## WORK INSTRUCTIONS
Please copy, exactly as they appear below, the lines from the one containing "from column 128." through the one containing "goes, router 2".

(Stored records)
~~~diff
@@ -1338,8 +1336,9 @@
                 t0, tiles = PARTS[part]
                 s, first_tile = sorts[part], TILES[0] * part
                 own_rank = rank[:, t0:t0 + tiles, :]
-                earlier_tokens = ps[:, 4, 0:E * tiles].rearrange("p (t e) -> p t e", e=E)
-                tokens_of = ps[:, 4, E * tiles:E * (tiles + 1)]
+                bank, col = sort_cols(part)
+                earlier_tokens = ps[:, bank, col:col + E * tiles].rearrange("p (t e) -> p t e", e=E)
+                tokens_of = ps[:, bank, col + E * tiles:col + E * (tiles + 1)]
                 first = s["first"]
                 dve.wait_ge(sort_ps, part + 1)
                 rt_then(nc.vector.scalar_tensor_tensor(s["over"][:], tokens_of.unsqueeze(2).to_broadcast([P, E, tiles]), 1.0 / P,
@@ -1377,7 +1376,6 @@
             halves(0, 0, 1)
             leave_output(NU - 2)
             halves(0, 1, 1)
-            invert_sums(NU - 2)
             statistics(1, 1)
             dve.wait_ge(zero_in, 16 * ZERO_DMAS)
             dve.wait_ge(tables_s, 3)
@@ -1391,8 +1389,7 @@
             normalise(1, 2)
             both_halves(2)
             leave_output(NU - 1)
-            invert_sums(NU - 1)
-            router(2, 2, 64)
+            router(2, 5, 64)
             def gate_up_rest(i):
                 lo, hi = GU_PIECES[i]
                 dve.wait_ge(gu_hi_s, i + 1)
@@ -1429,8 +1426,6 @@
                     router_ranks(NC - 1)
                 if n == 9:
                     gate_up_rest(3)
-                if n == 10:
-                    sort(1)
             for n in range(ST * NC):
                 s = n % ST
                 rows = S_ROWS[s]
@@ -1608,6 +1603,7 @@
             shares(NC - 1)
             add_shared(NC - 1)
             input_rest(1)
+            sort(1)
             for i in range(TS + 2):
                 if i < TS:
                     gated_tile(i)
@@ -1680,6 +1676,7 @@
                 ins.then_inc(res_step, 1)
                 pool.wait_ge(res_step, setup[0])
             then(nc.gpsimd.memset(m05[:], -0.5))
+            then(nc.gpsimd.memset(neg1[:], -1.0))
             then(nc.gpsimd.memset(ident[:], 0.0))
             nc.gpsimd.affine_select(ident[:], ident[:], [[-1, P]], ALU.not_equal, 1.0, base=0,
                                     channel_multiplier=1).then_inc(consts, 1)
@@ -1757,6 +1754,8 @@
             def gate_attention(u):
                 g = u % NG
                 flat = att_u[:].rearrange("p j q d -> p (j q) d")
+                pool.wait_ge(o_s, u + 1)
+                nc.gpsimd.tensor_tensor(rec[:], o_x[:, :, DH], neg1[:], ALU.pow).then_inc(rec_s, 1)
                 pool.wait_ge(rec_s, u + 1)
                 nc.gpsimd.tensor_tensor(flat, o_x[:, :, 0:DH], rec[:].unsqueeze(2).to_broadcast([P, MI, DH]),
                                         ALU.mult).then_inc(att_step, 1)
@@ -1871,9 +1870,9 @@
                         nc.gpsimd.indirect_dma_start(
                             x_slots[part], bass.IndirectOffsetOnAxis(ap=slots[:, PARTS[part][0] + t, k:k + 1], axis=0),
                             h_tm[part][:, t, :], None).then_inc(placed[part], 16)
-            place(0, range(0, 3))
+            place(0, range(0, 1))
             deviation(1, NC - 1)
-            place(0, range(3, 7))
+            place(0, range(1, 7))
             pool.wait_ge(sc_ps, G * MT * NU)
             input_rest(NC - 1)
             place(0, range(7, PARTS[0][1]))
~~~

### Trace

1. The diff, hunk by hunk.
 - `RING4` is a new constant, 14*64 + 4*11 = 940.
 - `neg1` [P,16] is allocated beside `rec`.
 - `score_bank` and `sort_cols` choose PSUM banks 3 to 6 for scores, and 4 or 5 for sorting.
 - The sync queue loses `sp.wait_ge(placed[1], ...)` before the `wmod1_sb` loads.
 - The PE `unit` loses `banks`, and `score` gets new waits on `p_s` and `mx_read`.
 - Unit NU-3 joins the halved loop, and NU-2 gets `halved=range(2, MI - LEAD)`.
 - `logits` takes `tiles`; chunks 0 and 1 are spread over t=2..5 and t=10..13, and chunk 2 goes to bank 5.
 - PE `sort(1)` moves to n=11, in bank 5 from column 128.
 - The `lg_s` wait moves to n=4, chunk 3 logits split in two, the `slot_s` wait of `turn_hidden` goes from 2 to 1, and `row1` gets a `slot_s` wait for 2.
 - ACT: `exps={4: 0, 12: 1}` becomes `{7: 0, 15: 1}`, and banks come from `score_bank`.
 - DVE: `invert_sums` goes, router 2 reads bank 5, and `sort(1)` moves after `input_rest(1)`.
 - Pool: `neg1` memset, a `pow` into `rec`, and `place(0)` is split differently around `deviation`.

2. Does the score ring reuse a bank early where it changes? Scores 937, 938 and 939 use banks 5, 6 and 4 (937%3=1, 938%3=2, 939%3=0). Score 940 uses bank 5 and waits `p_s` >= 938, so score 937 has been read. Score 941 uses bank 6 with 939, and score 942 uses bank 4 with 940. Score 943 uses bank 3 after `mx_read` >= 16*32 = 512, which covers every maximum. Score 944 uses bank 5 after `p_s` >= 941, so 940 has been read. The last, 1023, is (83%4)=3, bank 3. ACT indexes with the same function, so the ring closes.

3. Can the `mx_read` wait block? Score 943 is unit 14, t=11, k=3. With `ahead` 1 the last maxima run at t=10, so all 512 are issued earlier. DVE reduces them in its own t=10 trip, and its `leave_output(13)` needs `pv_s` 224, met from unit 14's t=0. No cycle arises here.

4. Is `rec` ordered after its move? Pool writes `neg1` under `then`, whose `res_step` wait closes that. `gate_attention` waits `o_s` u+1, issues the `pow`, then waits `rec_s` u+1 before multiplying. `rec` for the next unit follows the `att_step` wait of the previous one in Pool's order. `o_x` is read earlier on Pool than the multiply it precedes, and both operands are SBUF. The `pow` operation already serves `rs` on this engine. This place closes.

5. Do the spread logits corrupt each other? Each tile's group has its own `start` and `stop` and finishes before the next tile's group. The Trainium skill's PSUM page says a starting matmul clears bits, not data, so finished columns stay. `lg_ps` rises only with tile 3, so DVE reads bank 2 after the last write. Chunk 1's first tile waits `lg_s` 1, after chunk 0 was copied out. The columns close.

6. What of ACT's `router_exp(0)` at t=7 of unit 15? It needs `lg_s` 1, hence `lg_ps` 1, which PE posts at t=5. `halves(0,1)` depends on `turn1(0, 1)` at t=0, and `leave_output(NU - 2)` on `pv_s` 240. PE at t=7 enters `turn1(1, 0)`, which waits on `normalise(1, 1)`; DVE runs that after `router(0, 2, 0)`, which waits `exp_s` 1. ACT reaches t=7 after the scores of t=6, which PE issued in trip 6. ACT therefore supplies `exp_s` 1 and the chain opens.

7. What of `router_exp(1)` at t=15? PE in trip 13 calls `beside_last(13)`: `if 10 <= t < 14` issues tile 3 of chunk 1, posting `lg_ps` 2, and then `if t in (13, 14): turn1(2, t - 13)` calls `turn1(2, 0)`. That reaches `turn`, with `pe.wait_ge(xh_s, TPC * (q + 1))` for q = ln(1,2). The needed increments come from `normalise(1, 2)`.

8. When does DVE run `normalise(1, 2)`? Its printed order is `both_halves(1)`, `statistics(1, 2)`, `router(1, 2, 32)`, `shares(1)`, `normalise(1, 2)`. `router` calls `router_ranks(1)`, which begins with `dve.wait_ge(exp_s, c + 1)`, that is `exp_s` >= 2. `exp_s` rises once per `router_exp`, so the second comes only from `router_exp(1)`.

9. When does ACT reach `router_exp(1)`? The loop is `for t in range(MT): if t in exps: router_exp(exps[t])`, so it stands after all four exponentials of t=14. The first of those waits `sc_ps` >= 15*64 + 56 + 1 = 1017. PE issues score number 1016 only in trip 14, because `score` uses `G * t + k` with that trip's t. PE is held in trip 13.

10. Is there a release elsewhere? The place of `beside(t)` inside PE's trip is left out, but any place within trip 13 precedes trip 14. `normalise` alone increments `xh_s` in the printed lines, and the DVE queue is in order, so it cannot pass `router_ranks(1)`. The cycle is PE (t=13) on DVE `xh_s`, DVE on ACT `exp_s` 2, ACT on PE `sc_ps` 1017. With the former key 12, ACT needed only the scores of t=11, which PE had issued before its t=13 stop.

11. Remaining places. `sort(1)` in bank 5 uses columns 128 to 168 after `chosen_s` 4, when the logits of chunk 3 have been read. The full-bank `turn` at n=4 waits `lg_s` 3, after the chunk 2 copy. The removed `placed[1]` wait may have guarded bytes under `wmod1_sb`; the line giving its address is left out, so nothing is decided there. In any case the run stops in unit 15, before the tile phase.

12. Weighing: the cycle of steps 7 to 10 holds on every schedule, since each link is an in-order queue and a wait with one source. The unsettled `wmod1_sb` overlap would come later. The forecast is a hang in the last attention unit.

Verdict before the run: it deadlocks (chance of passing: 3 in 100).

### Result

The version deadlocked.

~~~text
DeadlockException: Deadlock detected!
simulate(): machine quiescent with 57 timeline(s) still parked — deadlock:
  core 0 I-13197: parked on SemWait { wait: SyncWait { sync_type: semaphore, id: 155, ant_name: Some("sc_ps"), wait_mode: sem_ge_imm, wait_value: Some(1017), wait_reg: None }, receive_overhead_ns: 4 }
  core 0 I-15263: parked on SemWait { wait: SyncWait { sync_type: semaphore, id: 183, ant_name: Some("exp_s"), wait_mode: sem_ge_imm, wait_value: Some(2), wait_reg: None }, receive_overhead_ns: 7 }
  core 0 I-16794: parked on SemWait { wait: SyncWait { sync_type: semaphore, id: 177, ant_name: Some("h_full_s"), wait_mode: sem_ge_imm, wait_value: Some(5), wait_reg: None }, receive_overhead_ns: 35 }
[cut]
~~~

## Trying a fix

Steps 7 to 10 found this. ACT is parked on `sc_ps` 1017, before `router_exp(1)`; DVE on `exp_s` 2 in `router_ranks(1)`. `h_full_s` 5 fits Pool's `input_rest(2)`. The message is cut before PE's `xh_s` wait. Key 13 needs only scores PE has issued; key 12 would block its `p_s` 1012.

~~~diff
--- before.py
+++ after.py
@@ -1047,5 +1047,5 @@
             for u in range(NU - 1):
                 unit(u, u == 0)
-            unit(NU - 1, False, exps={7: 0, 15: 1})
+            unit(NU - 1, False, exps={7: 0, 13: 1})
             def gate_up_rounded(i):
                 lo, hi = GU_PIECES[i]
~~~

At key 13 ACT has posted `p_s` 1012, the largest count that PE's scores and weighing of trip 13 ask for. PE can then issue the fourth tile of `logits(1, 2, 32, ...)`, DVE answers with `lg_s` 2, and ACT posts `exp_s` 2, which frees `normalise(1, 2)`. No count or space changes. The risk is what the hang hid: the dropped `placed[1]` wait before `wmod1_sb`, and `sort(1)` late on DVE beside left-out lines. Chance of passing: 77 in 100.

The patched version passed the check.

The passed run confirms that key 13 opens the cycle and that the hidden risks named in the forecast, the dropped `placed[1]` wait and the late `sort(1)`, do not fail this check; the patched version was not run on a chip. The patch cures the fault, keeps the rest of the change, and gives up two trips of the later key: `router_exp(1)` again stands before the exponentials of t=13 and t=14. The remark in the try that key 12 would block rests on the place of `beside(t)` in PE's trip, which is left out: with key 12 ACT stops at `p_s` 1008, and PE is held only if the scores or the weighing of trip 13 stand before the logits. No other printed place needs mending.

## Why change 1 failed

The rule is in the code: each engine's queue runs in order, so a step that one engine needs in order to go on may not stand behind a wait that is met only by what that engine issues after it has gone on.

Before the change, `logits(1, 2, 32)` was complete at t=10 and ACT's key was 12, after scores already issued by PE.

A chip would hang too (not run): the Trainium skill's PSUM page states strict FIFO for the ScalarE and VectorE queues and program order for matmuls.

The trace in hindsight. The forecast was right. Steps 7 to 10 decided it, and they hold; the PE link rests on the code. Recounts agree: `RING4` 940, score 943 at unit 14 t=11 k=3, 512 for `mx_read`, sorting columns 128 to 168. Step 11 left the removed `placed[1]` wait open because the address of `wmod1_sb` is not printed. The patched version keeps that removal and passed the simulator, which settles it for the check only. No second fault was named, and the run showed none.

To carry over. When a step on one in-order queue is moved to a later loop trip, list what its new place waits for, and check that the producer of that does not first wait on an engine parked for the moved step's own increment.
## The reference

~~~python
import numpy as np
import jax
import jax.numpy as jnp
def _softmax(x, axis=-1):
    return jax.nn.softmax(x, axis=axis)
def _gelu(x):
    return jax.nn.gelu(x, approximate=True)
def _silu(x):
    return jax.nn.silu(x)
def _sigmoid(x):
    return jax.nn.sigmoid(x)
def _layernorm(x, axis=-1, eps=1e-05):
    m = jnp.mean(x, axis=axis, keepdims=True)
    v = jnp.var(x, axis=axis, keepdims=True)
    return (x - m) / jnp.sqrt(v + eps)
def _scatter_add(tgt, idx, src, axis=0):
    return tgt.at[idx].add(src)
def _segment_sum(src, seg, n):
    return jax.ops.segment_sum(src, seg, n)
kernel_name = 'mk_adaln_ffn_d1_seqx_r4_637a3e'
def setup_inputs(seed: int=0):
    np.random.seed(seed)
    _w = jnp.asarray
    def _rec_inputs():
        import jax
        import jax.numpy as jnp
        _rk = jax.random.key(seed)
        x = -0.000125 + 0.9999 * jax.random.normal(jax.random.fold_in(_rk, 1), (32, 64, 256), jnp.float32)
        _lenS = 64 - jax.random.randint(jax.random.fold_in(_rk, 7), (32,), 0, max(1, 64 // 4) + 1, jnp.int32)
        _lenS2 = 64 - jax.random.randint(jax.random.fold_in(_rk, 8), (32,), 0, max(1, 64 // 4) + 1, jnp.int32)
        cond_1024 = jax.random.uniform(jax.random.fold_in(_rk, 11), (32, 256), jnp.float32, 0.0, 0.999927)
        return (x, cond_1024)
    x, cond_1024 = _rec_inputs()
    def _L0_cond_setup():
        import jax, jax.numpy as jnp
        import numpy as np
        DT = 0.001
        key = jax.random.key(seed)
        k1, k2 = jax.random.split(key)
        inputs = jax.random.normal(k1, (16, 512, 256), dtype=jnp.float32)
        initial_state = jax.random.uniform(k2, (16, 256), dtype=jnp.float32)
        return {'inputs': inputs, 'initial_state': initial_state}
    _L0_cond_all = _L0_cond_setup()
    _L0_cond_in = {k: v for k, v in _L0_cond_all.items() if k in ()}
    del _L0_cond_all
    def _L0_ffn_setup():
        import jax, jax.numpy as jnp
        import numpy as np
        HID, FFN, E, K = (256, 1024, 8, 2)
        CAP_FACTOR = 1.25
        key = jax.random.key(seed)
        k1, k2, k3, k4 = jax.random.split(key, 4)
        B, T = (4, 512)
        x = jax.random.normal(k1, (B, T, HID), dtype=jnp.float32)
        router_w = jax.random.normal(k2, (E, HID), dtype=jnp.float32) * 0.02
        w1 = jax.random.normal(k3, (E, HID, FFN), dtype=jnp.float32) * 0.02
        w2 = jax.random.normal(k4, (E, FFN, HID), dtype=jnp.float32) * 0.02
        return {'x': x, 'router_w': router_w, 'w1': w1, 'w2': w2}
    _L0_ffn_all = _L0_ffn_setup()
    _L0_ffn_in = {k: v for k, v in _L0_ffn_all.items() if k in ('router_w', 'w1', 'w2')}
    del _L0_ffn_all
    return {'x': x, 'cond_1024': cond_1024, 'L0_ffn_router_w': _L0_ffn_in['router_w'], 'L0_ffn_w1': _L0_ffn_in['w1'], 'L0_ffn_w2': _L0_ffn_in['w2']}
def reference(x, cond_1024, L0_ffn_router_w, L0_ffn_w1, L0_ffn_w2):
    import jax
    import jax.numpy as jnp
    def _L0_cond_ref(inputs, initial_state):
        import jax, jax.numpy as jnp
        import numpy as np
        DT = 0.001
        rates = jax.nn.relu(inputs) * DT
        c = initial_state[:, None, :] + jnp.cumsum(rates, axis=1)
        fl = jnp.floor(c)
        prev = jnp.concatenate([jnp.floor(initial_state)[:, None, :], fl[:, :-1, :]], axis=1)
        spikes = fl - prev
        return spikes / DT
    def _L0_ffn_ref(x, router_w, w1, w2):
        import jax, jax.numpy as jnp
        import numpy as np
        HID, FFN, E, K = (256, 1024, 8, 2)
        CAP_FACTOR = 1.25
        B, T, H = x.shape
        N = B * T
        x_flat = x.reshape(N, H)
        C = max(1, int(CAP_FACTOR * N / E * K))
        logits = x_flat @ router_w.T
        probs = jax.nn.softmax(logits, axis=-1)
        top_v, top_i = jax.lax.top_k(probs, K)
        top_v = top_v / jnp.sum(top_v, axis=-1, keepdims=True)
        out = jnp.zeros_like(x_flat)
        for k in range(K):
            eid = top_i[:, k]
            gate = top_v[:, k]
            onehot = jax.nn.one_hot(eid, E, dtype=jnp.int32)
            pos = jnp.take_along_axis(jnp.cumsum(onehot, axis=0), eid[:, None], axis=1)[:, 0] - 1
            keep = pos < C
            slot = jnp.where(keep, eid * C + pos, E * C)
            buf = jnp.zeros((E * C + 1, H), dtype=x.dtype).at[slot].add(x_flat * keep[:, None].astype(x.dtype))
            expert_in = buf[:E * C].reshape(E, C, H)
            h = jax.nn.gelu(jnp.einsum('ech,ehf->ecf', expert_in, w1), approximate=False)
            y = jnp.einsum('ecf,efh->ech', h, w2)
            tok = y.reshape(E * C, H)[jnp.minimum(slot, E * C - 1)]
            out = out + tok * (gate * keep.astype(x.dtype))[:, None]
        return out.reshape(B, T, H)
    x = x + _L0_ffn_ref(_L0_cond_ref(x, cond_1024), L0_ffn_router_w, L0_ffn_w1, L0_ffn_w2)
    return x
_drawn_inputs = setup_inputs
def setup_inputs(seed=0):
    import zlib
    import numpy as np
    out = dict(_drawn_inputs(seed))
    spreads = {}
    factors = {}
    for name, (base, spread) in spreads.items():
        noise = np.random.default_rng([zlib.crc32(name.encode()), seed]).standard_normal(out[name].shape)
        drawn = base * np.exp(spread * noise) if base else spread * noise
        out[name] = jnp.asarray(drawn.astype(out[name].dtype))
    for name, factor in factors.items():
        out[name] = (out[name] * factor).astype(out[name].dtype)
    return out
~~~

## TASK SOLUTION
 - PE `sort(1)` moves to n=11, in bank 5 from column 128.
 - The `lg_s` wait moves to n=4, chunk 3 logits split in two, the `slot_s` wait of `turn_hidden` goes from 2 to 1, and `row1` gets a `slot_s` wait for 2.
 - ACT: `exps={4: 0, 12: 1}` becomes `{7: 0, 15: 1}`, and banks come from `score_bank`.
 - DVE: `invert_sums` goes, router 2 reads bank 5, and `sort(1)` moves after `input_rest(1)`.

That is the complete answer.